At around eighty pages in length, the main narrative's treatment of the life and career of Gabriel Rains before, during, and after the Civil War is necessarily broad stroke in nature. An 1827 graduate of West Point, Rains throughout his army service applied his engineering education to his natural inventiveness. He first experimented with land mines ("subterra shells") while fighting the Seminoles in Florida, but it would be during the retreat from Yorktown in 1862 that his creations would create widespread controversy. To cover the vulnerable rear of the Confederate withdrawal movement up the Peninsula, Rains mined the roads and their explosion killed and injured Union soldiers, sparking outrage at the use of devices deemed by many to lie outside the boundaries of civilized warfare. Initially, even Confederate generals opposed the use of land mines, but the defensive technology had high-level support (including the solid backing of President Davis) and Rains was allowed to continue his work.

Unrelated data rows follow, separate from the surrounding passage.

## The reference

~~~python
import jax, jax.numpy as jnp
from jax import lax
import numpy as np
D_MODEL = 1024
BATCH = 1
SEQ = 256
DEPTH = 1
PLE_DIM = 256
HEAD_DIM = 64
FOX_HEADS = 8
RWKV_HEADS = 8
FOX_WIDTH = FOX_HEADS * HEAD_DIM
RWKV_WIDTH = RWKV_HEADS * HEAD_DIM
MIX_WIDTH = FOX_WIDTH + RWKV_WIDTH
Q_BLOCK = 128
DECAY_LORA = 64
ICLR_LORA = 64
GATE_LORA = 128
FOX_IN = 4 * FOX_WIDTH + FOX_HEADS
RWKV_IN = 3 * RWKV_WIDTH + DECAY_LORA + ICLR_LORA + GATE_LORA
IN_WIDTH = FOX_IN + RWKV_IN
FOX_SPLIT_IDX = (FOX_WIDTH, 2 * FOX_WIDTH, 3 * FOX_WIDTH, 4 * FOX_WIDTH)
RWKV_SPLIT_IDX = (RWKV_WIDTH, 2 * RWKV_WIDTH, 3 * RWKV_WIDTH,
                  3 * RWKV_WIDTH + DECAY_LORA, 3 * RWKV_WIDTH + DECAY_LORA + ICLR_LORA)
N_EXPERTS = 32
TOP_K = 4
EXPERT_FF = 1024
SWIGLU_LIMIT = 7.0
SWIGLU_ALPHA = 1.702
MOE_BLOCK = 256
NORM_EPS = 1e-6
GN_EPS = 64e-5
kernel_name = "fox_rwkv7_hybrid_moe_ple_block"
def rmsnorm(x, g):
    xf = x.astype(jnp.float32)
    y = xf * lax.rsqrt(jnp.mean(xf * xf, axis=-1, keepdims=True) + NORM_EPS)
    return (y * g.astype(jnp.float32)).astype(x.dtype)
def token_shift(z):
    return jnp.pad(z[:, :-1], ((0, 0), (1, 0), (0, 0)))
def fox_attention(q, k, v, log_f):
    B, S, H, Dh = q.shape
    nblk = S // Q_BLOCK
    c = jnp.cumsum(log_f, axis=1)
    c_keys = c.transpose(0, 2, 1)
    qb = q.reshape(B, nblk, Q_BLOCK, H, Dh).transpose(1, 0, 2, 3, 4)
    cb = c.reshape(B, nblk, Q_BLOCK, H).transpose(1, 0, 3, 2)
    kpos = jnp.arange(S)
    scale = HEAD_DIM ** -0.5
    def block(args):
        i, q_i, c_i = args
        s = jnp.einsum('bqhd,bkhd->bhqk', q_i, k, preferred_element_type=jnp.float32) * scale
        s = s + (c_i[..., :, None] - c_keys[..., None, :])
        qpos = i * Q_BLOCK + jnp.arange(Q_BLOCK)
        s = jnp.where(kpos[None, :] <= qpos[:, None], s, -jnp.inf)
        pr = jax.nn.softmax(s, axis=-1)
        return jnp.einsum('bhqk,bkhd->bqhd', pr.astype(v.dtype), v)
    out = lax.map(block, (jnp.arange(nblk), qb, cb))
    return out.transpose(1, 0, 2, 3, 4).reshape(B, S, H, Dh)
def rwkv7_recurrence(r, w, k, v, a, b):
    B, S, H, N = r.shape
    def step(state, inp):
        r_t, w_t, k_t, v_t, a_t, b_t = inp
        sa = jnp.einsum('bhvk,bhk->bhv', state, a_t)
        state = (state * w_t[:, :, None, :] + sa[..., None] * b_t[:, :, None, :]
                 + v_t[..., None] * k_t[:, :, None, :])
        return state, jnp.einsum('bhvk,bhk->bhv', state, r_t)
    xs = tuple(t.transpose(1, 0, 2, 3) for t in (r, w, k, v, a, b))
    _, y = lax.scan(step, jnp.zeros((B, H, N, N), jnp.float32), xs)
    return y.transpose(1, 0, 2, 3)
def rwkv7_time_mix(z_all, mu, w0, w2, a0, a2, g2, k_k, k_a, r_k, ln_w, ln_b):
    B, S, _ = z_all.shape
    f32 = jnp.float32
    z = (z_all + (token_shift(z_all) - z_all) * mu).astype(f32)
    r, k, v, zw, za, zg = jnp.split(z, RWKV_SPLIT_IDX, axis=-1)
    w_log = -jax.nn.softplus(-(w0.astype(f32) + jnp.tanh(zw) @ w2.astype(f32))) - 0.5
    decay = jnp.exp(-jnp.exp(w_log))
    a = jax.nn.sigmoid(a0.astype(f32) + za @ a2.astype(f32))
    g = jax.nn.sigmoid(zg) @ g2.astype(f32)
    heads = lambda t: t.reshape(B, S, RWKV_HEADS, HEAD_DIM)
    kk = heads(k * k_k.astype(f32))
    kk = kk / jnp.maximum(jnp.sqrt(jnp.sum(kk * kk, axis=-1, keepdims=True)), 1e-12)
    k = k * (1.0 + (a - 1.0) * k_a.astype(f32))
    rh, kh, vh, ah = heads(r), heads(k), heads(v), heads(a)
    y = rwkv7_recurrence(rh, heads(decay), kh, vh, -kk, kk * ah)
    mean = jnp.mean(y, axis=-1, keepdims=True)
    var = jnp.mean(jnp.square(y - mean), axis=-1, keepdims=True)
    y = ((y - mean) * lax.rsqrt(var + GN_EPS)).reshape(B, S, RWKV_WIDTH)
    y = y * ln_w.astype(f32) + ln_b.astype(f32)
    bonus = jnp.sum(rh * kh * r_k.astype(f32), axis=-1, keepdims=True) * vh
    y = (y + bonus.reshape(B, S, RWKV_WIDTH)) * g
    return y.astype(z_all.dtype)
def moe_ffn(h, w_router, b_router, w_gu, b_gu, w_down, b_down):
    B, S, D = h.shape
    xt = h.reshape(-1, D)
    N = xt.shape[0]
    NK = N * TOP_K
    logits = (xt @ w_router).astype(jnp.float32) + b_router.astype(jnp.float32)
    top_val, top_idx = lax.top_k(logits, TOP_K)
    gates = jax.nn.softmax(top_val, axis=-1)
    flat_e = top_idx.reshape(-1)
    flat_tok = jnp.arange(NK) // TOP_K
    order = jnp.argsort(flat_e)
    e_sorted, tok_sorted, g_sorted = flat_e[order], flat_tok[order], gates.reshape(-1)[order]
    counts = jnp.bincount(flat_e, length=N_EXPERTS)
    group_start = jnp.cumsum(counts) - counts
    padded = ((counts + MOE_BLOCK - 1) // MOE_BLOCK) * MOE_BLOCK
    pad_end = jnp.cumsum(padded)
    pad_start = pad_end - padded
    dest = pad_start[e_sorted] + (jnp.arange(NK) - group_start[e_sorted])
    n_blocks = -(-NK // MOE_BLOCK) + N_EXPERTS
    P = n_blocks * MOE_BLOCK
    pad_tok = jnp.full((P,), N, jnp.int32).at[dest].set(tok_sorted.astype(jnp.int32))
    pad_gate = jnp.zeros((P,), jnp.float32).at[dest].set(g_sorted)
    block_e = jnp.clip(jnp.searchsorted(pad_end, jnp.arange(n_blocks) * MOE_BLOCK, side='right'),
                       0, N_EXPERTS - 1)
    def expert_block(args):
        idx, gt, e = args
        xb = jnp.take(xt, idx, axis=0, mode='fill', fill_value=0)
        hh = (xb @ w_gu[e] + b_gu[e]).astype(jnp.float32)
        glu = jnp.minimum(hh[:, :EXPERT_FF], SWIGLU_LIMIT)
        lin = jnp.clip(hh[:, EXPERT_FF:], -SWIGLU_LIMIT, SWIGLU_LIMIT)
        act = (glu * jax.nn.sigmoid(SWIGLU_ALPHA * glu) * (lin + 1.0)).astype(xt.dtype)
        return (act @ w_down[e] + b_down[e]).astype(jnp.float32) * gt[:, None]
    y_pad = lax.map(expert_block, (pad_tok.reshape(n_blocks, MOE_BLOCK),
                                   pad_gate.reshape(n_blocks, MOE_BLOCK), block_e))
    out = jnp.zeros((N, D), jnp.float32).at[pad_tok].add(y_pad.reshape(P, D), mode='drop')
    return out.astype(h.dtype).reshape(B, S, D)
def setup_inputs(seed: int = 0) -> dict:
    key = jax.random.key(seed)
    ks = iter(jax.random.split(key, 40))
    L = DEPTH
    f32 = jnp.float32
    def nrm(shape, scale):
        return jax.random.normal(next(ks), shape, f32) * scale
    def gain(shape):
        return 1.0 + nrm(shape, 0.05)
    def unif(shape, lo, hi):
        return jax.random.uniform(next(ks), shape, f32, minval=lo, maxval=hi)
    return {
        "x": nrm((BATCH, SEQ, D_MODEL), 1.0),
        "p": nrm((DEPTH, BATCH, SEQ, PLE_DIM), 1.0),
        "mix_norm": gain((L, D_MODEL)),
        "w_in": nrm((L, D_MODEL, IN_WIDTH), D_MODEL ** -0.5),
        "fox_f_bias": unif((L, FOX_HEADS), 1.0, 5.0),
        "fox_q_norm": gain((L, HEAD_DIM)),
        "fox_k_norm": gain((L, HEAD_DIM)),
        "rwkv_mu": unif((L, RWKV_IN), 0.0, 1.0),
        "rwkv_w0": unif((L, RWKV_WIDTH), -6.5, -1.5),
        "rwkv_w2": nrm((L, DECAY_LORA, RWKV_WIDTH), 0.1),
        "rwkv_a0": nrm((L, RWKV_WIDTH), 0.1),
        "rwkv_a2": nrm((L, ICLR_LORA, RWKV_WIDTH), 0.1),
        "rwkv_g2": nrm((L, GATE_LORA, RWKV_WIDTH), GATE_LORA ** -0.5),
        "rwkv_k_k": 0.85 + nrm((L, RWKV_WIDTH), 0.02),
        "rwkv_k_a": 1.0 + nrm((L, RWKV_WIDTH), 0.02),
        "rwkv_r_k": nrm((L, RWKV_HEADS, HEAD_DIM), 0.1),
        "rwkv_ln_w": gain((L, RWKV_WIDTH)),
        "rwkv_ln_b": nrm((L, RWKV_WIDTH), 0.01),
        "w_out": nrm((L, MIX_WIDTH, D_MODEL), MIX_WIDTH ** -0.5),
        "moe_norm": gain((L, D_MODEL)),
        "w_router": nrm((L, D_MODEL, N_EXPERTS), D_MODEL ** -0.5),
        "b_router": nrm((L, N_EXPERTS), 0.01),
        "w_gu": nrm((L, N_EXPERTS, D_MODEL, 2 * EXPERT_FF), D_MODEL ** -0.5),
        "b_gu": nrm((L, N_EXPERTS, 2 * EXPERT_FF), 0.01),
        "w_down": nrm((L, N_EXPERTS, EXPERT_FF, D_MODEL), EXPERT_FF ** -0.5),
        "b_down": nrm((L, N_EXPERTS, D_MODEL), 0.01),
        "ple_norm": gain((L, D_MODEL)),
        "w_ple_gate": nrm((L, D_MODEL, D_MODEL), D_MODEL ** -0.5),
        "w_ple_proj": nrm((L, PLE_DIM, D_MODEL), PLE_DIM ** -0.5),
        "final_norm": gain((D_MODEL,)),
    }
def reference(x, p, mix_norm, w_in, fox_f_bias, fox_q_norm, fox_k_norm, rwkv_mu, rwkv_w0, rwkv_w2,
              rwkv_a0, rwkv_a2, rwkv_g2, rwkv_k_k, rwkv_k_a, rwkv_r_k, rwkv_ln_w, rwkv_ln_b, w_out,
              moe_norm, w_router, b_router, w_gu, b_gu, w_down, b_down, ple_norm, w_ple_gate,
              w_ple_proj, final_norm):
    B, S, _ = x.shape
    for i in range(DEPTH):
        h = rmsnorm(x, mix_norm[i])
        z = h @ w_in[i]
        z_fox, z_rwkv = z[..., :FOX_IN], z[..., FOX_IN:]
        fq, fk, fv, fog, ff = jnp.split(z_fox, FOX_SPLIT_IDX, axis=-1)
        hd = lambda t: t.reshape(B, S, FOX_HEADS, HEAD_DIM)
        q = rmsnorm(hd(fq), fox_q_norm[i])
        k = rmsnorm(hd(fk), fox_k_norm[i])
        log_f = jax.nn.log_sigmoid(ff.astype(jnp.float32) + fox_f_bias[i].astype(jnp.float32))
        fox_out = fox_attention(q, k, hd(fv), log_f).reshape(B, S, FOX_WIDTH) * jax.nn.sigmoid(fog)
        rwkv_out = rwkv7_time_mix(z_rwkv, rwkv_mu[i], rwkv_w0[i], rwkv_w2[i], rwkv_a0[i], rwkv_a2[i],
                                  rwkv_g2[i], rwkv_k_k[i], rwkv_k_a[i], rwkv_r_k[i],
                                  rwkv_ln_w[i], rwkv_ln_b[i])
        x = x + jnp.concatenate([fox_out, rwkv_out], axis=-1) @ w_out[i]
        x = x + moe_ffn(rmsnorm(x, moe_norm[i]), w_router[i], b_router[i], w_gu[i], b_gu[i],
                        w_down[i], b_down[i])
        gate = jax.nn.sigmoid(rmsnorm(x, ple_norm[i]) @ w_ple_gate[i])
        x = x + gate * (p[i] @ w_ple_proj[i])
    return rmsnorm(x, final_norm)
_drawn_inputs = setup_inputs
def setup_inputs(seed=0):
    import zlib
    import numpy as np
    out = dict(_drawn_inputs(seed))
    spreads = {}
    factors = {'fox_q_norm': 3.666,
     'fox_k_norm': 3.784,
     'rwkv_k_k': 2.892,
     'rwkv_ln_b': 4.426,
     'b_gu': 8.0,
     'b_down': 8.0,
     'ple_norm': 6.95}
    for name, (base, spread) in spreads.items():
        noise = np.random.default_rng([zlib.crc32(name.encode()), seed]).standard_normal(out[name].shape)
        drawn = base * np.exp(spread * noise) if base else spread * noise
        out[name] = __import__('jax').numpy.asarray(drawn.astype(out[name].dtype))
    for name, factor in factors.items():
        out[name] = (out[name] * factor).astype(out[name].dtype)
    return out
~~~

In 1863, Rains was appointed head of the Confederate Torpedo Bureau while also holding the post of Superintendent of Conscription. It was noticed in the capital that Rains's conscription duties were largely left to deputies, leaving later observers (and author Waters himself) to ponder the possibility that the conscription department assignment was bureaucratic cover for Rains's primary job of managing secret torpedo experimentation and production. Soon, Rains's services were in the high demand for city and harbor defense, and the book summarizes well his 1863-65 assignments to various key strategic points across the Confederacy, including Jackson, Mobile, Charleston, Savannah, and Richmond. Unmentioned, however, are any interactions that Rains might have had with other Confederate 'infernal machine' developers (like the Singer Secret Service Corps mentioned above).

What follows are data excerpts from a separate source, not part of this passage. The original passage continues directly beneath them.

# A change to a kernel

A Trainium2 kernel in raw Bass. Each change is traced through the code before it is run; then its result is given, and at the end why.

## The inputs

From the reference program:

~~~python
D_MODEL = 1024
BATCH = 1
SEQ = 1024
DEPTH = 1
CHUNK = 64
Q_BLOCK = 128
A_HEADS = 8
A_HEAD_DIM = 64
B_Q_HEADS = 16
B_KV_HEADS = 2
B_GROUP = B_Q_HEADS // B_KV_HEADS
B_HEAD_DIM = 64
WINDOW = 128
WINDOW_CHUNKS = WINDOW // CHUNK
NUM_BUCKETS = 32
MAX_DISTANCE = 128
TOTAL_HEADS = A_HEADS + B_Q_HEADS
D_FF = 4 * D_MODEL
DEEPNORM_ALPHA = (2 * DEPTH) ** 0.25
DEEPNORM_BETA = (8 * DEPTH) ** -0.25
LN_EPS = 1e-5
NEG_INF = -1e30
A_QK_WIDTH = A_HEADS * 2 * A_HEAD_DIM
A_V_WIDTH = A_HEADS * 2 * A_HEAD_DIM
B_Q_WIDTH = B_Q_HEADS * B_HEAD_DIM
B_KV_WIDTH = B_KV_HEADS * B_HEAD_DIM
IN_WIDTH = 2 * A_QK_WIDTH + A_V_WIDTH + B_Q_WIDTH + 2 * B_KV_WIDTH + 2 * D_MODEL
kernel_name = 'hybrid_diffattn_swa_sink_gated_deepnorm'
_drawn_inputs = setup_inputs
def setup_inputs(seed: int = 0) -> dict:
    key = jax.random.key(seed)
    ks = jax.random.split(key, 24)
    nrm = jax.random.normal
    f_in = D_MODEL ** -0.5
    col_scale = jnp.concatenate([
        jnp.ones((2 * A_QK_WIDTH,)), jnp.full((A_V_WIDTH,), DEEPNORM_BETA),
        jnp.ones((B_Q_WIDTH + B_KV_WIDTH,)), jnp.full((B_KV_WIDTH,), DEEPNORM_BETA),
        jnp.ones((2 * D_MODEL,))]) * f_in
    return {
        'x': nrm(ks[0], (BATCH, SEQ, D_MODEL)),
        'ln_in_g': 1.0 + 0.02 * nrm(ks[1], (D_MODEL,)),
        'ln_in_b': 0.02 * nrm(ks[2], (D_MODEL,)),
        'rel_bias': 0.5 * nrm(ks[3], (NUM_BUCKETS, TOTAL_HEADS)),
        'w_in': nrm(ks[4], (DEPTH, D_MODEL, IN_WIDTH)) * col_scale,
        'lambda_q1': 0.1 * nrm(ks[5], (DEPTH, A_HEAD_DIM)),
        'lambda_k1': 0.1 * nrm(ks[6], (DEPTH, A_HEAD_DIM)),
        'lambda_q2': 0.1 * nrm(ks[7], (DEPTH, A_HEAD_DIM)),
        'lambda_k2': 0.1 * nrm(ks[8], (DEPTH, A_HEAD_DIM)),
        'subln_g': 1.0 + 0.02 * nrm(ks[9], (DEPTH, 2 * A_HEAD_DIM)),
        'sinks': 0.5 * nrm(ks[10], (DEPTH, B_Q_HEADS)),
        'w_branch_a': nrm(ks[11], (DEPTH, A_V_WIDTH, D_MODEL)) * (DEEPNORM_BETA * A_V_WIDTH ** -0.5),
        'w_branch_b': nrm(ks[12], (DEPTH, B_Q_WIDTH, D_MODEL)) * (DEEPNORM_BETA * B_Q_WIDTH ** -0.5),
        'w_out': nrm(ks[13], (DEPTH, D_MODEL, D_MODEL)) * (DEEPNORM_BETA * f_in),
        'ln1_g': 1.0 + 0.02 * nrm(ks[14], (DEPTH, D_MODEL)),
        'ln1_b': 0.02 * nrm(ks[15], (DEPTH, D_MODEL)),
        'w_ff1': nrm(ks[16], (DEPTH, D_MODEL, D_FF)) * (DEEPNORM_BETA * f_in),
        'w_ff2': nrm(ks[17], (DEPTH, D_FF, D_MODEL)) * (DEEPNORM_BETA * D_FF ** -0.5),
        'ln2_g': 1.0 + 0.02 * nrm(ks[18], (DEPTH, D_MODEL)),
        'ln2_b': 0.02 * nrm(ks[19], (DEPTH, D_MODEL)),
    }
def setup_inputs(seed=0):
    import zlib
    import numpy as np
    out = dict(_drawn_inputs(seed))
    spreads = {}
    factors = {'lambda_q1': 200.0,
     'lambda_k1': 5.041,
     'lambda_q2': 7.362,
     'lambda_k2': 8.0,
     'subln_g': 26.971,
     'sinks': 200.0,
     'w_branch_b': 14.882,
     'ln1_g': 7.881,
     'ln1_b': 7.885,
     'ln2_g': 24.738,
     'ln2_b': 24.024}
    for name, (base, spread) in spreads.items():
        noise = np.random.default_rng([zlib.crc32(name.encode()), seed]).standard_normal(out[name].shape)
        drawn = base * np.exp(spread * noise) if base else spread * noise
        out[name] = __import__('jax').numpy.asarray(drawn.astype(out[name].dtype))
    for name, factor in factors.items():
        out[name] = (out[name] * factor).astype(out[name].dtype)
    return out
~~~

As the book notes, late-war desperation quickly dissolved most moral qualms in the South over the use of mines on land (their marine employment seems to have drawn fewer complaints from both sides), and Waters & Brown make a strong case that mines became an invaluable component of integrated defense systems in the Confederacy. Confederate torpedoes are most famous for sinking capital ships (like the City-Class ironclad Cairo on the Yazoo River and the monitor Tecumseh at Mobile Bay), but the book makes it clear that land mines came to be routinely deployed as sentinels and raid deterrents late in the war, especially useful when available manpower was overstretched to the breaking point at key places like Richmond and Petersburg in 1864-65. The mere threat of mines often slowed attackers long enough for reinforcements to arrive and the more faint-hearted were turned away altogether.

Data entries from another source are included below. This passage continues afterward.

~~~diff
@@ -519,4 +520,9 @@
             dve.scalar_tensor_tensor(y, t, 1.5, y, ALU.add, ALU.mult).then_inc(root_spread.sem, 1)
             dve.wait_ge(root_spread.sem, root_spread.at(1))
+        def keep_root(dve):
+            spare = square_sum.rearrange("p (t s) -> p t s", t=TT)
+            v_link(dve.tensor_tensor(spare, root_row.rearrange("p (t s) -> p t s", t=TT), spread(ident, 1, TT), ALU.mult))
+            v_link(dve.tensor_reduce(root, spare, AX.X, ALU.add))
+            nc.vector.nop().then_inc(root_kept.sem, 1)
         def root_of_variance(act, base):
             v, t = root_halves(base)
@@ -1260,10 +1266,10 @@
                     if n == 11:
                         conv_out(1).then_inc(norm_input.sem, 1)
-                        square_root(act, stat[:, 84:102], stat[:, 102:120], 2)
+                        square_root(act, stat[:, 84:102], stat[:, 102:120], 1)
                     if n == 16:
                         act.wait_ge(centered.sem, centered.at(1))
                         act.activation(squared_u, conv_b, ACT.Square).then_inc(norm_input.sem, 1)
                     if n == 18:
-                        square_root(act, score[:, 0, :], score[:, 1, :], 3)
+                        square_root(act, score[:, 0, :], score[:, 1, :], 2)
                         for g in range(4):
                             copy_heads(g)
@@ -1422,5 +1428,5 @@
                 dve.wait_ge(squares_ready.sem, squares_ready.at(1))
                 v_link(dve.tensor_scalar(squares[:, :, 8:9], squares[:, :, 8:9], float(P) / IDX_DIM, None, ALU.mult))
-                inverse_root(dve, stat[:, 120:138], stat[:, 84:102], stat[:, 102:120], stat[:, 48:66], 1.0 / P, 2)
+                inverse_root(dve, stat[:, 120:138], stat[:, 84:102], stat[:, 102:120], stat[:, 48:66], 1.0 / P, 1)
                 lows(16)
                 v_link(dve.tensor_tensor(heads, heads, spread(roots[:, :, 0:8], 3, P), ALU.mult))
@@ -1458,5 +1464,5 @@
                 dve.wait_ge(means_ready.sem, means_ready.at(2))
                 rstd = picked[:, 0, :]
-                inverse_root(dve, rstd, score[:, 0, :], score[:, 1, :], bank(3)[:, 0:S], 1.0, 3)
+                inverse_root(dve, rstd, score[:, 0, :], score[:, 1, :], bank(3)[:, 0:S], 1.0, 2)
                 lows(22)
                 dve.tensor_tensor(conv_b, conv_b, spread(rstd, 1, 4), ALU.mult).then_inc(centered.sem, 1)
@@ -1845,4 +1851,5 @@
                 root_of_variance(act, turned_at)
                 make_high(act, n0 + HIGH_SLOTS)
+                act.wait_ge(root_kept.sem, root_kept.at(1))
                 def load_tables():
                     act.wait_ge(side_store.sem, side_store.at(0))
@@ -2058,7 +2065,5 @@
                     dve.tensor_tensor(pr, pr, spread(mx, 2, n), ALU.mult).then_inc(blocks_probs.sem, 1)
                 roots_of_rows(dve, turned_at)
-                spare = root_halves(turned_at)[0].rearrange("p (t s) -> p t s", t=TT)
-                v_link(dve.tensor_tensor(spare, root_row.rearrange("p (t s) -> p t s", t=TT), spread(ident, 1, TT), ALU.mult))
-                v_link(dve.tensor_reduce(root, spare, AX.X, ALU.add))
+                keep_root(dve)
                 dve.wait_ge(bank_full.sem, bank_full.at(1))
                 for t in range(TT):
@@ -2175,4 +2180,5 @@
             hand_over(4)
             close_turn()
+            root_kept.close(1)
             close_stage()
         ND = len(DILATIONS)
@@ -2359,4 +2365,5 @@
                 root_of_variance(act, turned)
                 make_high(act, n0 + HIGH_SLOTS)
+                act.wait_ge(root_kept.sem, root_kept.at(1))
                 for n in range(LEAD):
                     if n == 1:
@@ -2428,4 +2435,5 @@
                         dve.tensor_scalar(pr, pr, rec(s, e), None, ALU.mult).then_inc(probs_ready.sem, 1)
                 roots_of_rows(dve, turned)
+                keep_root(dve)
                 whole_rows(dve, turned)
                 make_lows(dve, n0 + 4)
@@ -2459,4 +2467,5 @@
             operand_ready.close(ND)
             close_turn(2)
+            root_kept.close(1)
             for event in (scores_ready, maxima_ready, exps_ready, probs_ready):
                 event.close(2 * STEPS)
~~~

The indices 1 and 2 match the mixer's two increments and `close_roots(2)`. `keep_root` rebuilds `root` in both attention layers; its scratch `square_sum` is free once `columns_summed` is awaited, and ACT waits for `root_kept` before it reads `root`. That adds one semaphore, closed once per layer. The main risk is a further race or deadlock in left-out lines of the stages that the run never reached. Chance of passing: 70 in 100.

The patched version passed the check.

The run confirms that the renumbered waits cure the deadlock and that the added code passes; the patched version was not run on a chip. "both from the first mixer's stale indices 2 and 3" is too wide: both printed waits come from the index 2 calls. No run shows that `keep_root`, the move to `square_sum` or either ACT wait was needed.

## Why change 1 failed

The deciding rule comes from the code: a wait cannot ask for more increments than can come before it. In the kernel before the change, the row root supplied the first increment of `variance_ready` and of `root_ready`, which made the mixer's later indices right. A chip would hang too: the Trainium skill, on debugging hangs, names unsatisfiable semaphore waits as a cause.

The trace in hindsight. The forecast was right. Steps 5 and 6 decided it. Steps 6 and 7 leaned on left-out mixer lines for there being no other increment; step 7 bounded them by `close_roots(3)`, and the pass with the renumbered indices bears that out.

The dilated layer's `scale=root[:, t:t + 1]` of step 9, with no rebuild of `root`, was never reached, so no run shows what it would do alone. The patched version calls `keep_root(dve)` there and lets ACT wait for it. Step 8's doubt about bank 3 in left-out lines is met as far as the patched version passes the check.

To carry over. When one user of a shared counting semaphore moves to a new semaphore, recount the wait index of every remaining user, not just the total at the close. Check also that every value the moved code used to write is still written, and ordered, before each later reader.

The book offers good general descriptions of the types of weapons that Rains oversaw, the best known being subterra shells, barrel torpedoes, the submarine mortar battery, and the dart grenade. Rains also invented a contact primer for these devices that was safe to handle yet suitably sensitive for practical application. More detailed descriptions and analyses of the Rains weapons and inventions are made available in modern mine warfare specialist Joseph Brown's Chapter 7 analysis. Several reference lists and additional documents can also be found in the appendix section.
Gabriel Rains and the Confederate Torpedo Bureau is an effective primer (no pun intended) on the history of the Confederate mine service and the godfather role assumed by General Rains, who clearly deserves significant credit for the delayed fall of numerous southern cities essential to maintenance of the Confederate war effort. Recommended.